Start of Block

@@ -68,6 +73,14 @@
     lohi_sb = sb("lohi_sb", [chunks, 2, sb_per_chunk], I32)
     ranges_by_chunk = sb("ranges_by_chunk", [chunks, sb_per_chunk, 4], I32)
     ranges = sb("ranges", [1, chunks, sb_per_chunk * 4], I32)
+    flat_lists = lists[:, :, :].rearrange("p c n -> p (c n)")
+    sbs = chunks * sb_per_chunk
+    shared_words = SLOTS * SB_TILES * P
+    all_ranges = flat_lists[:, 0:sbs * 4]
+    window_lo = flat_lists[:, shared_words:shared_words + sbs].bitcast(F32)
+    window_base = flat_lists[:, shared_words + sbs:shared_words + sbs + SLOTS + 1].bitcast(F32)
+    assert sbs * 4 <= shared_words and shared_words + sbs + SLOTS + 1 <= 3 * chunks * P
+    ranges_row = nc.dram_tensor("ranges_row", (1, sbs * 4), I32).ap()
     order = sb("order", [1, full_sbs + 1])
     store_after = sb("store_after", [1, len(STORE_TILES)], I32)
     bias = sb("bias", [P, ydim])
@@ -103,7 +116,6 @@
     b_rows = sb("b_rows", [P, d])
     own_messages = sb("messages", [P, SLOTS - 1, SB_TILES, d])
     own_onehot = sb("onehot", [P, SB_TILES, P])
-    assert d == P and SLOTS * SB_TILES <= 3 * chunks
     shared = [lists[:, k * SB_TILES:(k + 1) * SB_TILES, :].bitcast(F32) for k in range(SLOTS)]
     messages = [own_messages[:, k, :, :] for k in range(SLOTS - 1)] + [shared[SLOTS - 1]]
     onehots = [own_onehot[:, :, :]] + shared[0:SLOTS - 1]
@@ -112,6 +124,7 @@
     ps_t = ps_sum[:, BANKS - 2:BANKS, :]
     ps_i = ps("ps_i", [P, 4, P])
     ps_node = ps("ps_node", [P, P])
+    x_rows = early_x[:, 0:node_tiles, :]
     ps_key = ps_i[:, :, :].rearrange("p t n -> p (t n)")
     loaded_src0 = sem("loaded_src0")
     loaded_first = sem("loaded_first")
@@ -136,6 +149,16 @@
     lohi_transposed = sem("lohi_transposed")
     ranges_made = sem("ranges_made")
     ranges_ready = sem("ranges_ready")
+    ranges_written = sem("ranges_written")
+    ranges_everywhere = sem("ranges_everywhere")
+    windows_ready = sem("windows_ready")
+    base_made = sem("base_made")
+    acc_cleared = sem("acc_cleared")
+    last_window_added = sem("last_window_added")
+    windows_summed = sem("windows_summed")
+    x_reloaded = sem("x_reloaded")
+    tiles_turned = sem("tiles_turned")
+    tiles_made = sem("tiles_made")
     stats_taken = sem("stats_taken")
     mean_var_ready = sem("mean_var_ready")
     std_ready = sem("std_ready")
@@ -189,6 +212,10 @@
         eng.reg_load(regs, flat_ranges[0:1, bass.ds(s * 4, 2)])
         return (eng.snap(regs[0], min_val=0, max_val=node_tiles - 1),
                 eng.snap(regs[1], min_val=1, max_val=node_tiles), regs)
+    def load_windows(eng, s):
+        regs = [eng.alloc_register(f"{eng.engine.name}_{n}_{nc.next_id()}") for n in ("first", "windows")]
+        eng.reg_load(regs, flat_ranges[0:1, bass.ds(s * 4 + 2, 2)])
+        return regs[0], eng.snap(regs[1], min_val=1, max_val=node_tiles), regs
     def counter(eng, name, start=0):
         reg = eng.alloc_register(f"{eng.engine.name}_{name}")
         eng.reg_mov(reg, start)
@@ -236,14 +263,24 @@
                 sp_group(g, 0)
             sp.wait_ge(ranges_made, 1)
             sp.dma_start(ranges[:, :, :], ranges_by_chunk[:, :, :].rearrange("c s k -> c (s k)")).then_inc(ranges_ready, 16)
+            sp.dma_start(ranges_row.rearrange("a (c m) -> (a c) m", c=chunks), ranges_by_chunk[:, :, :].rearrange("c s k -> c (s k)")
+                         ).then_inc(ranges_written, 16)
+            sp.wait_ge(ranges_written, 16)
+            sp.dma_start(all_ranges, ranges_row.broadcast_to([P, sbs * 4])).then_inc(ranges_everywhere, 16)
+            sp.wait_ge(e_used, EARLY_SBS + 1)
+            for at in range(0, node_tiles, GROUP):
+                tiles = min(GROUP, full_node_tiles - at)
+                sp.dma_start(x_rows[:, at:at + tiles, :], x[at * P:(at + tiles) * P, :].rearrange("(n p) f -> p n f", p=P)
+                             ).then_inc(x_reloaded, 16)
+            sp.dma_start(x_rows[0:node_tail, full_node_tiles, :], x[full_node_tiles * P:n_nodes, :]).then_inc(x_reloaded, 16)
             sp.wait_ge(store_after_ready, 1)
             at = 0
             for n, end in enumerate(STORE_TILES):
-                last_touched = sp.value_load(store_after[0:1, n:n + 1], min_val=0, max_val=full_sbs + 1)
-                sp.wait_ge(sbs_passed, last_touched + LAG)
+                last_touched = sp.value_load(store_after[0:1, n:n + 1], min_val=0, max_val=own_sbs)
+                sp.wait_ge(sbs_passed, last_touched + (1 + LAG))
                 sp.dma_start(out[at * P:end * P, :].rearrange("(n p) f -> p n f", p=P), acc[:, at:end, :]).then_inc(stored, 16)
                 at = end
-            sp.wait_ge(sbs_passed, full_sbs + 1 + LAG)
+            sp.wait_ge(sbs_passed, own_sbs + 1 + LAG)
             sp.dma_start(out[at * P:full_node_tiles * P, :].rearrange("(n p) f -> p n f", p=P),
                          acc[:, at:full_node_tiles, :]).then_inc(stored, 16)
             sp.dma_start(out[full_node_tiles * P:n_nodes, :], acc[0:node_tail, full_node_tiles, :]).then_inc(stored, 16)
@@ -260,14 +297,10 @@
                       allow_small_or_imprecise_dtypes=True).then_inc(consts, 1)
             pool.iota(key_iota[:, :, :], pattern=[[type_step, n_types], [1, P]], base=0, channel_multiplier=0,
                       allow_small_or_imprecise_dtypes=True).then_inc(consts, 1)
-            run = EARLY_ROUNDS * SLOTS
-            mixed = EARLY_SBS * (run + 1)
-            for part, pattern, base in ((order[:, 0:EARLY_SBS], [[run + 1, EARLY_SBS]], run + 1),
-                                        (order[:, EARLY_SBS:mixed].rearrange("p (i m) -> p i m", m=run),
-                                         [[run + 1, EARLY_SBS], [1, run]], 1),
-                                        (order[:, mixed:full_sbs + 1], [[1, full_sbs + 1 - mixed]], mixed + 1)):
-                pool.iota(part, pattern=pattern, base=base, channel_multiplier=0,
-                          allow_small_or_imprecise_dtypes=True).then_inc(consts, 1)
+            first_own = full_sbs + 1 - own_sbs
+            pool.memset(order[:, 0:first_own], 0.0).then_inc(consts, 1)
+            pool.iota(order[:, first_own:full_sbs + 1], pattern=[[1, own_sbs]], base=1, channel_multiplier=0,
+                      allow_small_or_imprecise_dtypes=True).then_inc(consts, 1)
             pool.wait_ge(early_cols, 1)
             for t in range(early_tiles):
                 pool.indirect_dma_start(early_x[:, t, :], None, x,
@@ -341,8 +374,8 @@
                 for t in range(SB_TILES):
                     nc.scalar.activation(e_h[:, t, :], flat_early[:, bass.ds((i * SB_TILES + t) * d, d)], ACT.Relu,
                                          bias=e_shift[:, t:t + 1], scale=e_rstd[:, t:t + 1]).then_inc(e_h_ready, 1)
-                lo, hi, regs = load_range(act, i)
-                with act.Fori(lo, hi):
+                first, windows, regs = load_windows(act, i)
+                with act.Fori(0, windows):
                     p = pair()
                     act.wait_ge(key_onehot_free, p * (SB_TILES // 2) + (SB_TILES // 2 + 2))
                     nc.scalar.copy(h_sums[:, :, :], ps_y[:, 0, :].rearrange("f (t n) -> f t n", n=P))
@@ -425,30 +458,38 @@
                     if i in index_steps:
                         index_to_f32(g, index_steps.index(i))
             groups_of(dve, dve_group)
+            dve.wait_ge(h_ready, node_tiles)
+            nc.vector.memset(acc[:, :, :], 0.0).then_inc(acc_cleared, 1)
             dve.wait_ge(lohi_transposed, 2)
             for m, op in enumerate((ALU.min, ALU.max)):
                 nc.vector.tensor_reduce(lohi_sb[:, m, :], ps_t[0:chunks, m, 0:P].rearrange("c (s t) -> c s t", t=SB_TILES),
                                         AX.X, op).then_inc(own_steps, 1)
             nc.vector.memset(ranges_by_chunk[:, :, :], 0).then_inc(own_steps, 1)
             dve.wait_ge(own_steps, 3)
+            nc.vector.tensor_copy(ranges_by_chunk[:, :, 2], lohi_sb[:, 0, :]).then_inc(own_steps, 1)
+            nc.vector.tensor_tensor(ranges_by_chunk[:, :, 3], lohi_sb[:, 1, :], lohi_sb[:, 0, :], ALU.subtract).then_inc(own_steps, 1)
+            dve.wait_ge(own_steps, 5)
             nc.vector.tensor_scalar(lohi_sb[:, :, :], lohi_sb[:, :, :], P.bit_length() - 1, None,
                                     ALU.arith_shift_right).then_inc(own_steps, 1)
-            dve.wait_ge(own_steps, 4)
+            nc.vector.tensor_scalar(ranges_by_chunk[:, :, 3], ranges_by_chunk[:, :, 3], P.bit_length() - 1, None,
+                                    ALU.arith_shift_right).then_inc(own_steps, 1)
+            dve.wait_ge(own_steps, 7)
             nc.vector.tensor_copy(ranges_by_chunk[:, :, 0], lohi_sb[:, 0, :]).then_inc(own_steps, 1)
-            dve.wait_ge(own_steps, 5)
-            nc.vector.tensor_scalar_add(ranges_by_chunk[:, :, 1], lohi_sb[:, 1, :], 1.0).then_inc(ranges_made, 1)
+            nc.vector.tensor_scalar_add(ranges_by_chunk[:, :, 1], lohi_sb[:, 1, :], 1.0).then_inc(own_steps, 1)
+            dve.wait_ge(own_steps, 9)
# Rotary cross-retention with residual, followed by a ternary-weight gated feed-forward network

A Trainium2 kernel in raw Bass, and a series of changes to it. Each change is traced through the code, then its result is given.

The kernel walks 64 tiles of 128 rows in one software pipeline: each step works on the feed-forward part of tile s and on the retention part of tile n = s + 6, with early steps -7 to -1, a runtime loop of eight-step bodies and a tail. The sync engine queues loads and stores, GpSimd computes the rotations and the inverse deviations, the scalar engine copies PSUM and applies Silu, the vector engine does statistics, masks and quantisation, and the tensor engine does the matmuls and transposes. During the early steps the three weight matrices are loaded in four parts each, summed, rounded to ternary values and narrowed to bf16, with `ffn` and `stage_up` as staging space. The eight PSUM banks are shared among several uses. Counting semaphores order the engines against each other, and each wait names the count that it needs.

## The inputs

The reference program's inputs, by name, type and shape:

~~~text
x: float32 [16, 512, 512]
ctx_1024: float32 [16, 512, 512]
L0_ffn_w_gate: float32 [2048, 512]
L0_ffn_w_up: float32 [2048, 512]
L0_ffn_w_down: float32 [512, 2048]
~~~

End of Block

TASK DETAILS —
The output should be exactly the lines above from the line containing "-341,8 +374,8 @@" to the line containing "for m, op in", inclusive, with no other lines.

WRITTEN ANSWER —
@@ -341,8 +374,8 @@
                 for t in range(SB_TILES):
                     nc.scalar.activation(e_h[:, t, :], flat_early[:, bass.ds((i * SB_TILES + t) * d, d)], ACT.Relu,
                                          bias=e_shift[:, t:t + 1], scale=e_rstd[:, t:t + 1]).then_inc(e_h_ready, 1)
-                lo, hi, regs = load_range(act, i)
-                with act.Fori(lo, hi):
+                first, windows, regs = load_windows(act, i)
+                with act.Fori(0, windows):
                     p = pair()
                     act.wait_ge(key_onehot_free, p * (SB_TILES // 2) + (SB_TILES // 2 + 2))
                     nc.scalar.copy(h_sums[:, :, :], ps_y[:, 0, :].rearrange("f (t n) -> f t n", n=P))
@@ -425,30 +458,38 @@
                     if i in index_steps:
                         index_to_f32(g, index_steps.index(i))
             groups_of(dve, dve_group)
+            dve.wait_ge(h_ready, node_tiles)
+            nc.vector.memset(acc[:, :, :], 0.0).then_inc(acc_cleared, 1)
             dve.wait_ge(lohi_transposed, 2)
             for m, op in enumerate((ALU.min, ALU.max)):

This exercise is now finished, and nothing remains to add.